Marina Shkvyria, a wolf expert at the Ukraine’s National Academy of Sciences and one of a handful of scientists who follows Chernobyl’s wildlife, predicts that the growing beaver population will eventually return the land to bogs, as it was a hundred years ago. “The beaver in Ukraine is exactly like the elephant in Africa: it completely changes the look of the landscape.”
To Beasley, the success of animals in Chernobyl and Fukushima carries a mixed message. “To me, it’s really a sobering reminder and a pretty dramatic example of the impacts that humans have on ecosystems,” he told TED in 2020. His research shows that human presence in an area may actually be worse for animal populations than radioactive contamination; humans appear to stress an ecosystem simply by living in it.
One of the world’s endangered animals is thriving in Chernobyl. Przewalski’s horse, the last remaining sub-species of wild horse, became extinct in the wild by the mid-1950s, except in Mongolia. Between 1998 and 2004, 36 horses were released in the Chernobyl exclusion zone; their numbers have now almost doubled. Beasley’s camera traps groups of the wild horses gathering in Chernobyl’s abandoned houses and barns. “Wildlife are really resilient, and I think that’s a good example of that resiliency,” he says.
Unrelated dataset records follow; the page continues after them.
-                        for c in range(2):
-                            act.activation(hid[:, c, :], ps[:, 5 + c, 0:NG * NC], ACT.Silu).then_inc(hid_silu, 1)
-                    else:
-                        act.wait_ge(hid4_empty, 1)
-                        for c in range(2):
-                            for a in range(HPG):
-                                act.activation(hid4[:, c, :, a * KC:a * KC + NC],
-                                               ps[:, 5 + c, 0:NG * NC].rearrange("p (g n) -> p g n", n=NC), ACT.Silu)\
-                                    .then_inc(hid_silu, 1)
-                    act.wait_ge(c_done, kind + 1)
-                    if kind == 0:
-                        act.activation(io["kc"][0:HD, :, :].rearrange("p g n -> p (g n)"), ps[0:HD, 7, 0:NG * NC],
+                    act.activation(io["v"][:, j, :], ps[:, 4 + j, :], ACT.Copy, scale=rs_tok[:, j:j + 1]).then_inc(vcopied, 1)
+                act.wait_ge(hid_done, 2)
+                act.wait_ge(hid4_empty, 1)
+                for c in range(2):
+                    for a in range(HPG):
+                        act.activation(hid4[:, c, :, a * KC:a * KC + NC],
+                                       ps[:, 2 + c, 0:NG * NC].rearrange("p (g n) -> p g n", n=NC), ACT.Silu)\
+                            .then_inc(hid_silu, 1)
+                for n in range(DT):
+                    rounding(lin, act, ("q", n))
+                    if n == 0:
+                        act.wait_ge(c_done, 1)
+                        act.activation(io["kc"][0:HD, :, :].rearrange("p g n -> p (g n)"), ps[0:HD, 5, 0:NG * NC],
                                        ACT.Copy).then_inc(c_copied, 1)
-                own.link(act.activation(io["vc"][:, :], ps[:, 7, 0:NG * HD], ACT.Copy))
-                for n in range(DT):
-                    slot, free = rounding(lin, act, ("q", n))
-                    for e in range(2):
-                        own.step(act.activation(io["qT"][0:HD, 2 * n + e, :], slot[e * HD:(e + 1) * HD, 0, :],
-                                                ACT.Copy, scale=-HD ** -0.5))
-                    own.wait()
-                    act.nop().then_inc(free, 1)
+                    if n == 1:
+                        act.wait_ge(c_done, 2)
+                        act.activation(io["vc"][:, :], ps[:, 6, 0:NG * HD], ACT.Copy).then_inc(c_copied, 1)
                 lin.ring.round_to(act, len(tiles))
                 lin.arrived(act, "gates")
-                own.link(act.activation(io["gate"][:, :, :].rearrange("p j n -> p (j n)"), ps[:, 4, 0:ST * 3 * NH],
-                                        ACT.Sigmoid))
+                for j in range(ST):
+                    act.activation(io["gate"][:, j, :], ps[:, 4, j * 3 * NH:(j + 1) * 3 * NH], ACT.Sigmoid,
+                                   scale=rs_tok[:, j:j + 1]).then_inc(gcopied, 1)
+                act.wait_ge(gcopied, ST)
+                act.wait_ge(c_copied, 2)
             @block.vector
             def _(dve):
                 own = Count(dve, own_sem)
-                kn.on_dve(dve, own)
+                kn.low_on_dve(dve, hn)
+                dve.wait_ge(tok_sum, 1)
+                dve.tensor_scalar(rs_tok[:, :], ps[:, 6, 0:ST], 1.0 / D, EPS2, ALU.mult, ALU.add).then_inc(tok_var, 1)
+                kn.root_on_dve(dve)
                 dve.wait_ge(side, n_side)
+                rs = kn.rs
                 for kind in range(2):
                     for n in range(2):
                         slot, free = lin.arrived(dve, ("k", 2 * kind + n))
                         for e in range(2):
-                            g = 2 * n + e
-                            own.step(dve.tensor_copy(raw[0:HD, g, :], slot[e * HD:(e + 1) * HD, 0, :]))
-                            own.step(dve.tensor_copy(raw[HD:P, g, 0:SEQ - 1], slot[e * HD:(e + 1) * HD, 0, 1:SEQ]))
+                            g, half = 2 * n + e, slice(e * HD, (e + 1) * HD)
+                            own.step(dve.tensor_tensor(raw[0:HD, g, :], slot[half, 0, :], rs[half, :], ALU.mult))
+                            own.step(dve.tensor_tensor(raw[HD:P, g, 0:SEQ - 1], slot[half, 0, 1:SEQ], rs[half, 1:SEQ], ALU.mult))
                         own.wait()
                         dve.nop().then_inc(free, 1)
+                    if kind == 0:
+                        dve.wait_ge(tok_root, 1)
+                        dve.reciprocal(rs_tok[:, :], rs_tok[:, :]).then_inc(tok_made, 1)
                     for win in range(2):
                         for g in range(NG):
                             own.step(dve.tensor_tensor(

The group of Ukrainian and UK scientists who created the Chernobyl Spirit Company think that resiliency can extend to people as well. They have spent their careers working on the consequences of Chernobyl nuclear disaster and are committed to supporting Ukraine’s long recovery.
“More than thirty years after the accident, we believe that what these areas need most is economic development and management of the unique wildlife resource the abandoned areas represent,” they say. “At least 75% of profits from sales of ATOMIK will go to supporting communities in the affected areas and wildlife conservation.”
They have studied the transfer of radioactivity to crops in both the main exclusion zone and in Narodychi district, which is within an area known as the ‘zone of obligatory resettlement’. Their research shows that in many areas, land could now be used to produce crops that are safe to eat. Distilling fermented grain leaves many heavier elements in the waste product so distillate alcohol is more radioactively “pure” than the original grain, they say, making it possible to make a Chernobyl product that people will want to consume.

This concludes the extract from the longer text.